We also ran git status to see the current status of the files in the directory. Right now, there aren't any files, so Git has nothing to report. In practice, you'll be typing git status a lot as you learn how Git behaves in response to your commands.

Use git status to see the current status of the files in your Git repository.

Let's create our homework file. Like a good student, we start by adding a comment at the top with our name and other information.

AJFoster :: hw100_rob $ git status
On branch master

Initial commit

Untracked files:
  (use "git add <file>..." to include in what will be committed)

    my_script.py

nothing added to commit but untracked files present (use "git add" to track)

Hooray! Git recognizes that we've created the file. Notice that my_script.py is listed as an "untracked file". There may be files in your repository that you do not wish to keep track of. For example, if you are working on a web application and publishing the files using Git, you probably don't want to include files that contain passwords.

Now we'll add the file to the repository.

Use git add <filename> to have Git track a file in the repository.

If we run git status now, we'll see that Git is ready to accept our changes (i.e. the addition of my_script.py) in a commit.

AJFoster :: hw100_rob $ git add my_script.py 
AJFoster :: hw100_rob $ git status
On branch master

Initial commit

Changes to be committed:
  (use "git rm --cached <file>..." to unstage)

    new file:   my_script.py

At this point, my_script.py is in "staging". The stage is a place to collect files we're done editing so that we can commit them together. Since we don't have any more files to add to this commit, we'll go ahead and…

AJFoster :: hw100_rob $ git commit -m "My first commit."
[master (root-commit) ae828d5] My first commit.
 1 file changed, 3 insertions(+)
 create mode 100644 my_script.py

This commits all of the staged changes to the repository's history. If we make changes in the future and want to revert back to the way things are right now, we can. We'll also be able to look back at the history to see what was changed, along with the message we wrote.

Use git commit -m "<message>" to commit all of the changes in staging with a short commit message.

Let's take a look at the log now.

AJFoster :: hw100_rob $ git log
commit ae828d5fe0722ca5439f7d358fda941d53832e6f
Author: AJ Foster <email@example.com>
Date:   Thu Mar 26 13:03:35 2015 -0400

    My first commit.

In the output, you see a string of characters representing the commit. For our purposes, think of this simply as a unique tag for every set of changes. It also shows the author, and the time of the commit. Lastly, we see the message attached to it.
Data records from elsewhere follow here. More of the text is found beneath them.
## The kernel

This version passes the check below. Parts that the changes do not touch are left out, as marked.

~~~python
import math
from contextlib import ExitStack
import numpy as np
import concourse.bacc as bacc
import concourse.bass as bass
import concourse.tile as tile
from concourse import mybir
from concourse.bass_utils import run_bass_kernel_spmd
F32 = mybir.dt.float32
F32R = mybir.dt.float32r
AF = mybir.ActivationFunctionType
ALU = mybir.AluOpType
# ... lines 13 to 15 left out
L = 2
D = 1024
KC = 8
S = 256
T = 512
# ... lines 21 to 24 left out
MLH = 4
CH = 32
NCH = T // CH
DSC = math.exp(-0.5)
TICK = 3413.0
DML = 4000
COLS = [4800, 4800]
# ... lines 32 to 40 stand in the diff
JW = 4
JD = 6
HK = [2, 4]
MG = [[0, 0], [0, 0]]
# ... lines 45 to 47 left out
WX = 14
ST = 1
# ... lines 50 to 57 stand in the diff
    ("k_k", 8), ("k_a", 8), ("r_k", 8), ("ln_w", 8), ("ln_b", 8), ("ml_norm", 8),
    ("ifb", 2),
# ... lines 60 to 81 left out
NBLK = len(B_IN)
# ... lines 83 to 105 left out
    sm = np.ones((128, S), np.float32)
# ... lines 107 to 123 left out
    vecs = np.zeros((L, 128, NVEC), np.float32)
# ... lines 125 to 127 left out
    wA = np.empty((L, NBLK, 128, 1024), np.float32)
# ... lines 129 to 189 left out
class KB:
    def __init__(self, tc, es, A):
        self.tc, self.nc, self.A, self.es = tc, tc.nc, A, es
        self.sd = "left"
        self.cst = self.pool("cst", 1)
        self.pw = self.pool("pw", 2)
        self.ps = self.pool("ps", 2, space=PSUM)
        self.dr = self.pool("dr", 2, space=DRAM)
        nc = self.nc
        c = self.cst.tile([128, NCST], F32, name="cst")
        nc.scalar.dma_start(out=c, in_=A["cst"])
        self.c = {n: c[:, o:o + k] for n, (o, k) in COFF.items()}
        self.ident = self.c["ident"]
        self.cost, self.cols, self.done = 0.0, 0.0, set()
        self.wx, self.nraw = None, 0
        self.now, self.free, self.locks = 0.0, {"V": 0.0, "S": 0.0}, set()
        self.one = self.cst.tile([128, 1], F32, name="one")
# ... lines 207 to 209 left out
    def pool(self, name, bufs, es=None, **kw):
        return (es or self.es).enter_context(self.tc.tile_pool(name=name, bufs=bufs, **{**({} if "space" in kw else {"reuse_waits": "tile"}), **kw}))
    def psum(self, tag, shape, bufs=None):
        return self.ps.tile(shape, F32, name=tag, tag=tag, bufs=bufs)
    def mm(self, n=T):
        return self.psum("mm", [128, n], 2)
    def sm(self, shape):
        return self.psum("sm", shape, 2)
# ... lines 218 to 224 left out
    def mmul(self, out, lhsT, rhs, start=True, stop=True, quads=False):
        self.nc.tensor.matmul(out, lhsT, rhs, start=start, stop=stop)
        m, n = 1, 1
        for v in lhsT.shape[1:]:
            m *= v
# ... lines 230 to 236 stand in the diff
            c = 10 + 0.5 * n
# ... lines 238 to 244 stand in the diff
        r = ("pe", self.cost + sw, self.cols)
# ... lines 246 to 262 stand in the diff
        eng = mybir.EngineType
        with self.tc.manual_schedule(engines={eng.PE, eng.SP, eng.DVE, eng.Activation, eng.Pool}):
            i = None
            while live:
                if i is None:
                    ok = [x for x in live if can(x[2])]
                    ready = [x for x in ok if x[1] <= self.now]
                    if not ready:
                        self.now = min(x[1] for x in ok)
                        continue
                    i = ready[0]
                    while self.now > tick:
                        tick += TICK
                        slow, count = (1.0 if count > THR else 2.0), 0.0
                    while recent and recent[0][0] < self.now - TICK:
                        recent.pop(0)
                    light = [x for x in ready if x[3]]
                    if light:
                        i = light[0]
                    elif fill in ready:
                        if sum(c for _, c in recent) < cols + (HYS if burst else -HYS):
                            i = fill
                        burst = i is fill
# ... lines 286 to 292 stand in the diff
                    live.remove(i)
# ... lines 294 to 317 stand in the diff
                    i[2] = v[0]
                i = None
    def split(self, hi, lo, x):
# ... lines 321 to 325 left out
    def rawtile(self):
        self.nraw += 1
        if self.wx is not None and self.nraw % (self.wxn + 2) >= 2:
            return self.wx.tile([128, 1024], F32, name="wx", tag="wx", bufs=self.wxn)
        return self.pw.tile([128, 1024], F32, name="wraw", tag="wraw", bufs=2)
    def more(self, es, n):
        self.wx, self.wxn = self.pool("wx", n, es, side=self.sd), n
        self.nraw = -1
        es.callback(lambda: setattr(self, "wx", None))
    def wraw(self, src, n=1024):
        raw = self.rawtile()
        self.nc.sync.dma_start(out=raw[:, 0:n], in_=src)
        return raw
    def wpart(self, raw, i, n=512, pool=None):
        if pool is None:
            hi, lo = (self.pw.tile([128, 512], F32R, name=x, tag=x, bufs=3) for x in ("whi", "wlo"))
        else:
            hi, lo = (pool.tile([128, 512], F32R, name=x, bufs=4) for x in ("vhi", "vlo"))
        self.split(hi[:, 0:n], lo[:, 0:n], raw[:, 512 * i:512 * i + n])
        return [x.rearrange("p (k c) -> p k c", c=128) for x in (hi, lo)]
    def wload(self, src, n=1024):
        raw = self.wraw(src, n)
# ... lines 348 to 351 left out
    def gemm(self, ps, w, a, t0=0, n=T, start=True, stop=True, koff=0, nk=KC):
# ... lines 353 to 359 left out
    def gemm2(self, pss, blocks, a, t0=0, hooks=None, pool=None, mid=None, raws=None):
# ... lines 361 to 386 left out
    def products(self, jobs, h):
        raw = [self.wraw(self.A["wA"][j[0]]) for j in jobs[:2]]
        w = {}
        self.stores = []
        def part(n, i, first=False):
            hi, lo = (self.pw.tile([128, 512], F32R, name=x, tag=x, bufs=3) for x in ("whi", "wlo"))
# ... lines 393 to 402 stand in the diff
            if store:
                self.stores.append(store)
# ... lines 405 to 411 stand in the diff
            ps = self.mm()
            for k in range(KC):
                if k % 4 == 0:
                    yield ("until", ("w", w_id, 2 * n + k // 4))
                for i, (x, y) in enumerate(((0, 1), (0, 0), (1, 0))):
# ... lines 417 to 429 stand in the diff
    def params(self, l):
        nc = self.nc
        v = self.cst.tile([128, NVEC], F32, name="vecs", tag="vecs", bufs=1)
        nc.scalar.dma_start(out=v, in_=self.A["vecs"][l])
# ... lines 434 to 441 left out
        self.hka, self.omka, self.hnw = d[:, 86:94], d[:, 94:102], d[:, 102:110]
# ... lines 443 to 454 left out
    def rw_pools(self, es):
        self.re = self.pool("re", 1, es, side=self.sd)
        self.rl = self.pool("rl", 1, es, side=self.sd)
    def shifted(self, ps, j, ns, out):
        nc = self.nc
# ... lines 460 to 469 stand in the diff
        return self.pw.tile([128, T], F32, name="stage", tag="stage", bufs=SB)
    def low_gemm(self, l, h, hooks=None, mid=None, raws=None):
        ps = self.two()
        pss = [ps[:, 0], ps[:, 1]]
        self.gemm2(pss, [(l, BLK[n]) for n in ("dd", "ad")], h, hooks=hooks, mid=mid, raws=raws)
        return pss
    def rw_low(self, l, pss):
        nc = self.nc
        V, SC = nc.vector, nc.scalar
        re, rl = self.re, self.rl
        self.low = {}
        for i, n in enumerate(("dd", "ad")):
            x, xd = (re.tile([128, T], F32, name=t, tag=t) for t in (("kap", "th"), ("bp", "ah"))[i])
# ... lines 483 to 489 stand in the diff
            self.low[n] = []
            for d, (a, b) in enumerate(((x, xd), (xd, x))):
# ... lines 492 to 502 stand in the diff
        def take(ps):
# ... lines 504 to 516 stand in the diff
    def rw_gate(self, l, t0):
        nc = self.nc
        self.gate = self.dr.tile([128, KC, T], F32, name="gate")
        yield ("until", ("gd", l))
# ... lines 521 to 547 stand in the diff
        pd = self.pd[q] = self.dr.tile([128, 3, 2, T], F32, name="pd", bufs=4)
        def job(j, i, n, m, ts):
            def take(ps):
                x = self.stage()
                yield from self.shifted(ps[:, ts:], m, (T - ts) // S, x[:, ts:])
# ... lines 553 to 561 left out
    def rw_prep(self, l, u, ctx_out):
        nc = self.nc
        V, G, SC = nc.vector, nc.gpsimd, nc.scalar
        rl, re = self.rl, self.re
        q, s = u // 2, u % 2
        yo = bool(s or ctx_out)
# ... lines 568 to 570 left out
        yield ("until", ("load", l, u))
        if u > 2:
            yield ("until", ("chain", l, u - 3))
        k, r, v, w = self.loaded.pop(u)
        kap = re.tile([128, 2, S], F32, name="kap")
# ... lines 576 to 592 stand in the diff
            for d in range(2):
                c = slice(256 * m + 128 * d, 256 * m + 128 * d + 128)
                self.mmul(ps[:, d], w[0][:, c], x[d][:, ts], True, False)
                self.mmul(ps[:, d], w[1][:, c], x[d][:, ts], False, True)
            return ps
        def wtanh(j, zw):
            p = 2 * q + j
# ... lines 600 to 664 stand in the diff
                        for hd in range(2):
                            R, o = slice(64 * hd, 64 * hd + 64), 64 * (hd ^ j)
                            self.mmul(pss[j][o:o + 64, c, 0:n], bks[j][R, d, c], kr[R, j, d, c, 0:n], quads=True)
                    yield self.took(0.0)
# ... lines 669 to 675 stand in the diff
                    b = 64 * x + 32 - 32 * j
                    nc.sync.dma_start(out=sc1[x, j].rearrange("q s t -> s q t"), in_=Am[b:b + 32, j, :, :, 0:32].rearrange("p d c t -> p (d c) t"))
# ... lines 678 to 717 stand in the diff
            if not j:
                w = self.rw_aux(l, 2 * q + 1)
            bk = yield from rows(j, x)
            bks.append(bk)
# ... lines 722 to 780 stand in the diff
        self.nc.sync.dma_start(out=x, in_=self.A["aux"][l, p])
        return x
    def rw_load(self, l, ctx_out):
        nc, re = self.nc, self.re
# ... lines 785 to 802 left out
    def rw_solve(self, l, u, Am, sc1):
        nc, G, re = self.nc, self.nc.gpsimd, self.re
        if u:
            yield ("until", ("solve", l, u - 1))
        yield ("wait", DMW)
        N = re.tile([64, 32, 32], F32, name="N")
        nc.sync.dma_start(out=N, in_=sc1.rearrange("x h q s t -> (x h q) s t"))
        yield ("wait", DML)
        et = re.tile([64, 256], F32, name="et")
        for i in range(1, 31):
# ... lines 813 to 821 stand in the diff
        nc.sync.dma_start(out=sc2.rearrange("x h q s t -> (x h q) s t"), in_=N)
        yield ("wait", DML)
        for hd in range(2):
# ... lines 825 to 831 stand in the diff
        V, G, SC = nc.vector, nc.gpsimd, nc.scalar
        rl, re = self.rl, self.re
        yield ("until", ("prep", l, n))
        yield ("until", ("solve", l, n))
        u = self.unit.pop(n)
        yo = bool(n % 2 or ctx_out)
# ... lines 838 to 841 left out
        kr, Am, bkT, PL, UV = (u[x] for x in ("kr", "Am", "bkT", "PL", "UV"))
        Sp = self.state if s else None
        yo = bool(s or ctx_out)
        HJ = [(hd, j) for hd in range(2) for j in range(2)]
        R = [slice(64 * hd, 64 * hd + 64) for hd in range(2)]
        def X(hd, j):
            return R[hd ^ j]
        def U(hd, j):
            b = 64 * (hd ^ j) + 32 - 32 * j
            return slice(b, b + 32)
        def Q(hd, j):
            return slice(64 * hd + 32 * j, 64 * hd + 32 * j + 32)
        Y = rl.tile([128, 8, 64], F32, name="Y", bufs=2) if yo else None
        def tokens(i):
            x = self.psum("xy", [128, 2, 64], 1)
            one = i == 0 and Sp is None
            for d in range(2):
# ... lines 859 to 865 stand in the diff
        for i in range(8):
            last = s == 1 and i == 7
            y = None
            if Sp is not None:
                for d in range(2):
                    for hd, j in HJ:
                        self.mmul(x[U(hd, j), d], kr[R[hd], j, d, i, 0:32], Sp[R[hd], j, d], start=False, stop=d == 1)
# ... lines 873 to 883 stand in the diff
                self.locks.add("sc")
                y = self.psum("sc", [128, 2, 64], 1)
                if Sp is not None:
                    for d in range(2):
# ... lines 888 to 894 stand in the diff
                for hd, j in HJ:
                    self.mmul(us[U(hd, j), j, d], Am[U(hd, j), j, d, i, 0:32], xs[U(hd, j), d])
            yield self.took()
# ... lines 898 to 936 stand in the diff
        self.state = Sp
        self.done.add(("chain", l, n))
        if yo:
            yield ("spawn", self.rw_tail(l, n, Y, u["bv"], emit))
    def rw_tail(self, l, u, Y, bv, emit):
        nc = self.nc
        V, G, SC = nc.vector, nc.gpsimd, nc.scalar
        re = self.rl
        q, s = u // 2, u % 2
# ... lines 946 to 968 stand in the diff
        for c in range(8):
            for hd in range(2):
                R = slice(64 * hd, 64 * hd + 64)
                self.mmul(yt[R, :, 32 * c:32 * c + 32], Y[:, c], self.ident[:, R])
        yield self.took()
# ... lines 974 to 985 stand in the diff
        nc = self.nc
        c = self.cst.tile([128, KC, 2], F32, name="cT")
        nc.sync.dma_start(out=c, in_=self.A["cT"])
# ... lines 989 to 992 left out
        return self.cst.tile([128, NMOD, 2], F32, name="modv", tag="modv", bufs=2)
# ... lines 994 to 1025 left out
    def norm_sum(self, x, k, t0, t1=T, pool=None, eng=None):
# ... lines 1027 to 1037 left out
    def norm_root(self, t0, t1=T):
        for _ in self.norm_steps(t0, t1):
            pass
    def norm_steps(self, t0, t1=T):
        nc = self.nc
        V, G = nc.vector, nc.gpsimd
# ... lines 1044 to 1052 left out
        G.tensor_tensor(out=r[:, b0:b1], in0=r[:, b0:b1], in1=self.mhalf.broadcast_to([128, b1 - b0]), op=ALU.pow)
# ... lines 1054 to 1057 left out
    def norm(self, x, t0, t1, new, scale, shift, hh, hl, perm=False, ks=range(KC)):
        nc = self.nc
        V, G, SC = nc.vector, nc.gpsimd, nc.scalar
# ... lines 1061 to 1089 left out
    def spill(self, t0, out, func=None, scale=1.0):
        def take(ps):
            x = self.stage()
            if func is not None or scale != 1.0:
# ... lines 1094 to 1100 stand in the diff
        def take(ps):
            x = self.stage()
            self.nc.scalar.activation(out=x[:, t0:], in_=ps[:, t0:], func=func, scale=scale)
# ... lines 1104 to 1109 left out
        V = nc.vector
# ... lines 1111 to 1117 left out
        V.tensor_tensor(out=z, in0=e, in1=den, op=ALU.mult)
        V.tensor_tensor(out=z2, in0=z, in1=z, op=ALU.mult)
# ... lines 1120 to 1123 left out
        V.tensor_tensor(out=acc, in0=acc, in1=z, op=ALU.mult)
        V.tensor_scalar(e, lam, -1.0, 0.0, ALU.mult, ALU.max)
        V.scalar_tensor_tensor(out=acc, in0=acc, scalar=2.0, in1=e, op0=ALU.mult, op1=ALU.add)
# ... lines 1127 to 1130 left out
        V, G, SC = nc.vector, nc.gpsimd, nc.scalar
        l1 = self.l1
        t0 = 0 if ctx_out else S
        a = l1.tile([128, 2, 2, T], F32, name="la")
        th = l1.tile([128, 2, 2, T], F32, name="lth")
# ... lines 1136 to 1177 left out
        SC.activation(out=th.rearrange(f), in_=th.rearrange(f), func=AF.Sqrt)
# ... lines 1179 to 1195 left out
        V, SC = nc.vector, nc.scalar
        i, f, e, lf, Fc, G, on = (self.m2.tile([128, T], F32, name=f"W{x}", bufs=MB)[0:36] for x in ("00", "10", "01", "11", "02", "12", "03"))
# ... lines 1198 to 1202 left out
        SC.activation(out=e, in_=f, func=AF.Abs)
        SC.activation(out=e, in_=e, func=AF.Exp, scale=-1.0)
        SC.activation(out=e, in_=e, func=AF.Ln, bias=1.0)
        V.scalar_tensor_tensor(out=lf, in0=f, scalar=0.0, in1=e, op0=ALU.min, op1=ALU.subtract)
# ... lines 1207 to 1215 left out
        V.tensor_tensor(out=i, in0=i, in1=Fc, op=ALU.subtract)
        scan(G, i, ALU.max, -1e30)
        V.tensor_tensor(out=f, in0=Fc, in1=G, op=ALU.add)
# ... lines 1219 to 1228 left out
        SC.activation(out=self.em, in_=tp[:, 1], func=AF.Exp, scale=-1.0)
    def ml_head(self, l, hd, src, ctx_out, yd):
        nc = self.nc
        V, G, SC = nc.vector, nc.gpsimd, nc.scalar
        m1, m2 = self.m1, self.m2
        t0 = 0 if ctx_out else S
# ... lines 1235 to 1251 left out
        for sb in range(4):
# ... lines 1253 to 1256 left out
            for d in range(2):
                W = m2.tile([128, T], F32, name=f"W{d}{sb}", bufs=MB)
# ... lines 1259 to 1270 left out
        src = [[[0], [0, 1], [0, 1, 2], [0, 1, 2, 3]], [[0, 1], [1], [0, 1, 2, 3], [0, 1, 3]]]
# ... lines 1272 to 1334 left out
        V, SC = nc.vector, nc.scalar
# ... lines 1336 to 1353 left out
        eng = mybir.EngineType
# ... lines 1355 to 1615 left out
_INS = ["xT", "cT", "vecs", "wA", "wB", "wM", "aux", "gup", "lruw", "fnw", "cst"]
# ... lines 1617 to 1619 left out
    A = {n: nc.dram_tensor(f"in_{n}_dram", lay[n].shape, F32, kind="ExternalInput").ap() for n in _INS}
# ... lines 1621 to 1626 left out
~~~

Use git log to see a log of the commit history. Type q to exit the log.

Is that it?

For the most basic usage of Git… yes, that's all there is to it. You should be aware that there are many aspects of using Git which aren't covered here:

  • Etiquette: when working on a team, there are guidelines (which are sometimes not well-documented) about how to use Git in a way that doesn't create more work for everyone else. For example, you shouldn't rewrite the history or "push" your code in such a way that it deletes others' commits.
  • Branching: Git has a feature called branching, in which you tell Git to store your current changes in a separate set of history. You can switch back and forth between branches in order to work on something experimental without contaminating the main branch's history.
  • Open-sourcing: Git is one way people package their software so the world can see it. You can post your code (using Git) to a site like GitHub so others can download, modify, and use what you wrote.

How do I get started?

I highly suggest you check out this resource from Code School. It'll take you though the basic Git tasks, and explain what is happening as you go.

Important things to remember

  • Always run git status to see the current state of the repository. You'll learn to do this compulsively as you work.
  • Commit often (especially when you are done with a specific task). It'll be easier to revert back if something goes wrong later.
  • Practice! Git, like anything, takes practice. It is worth your time to become familiar with Git now before you have to use it in a team setting.
  • GitHub is a website; Git is the program it uses.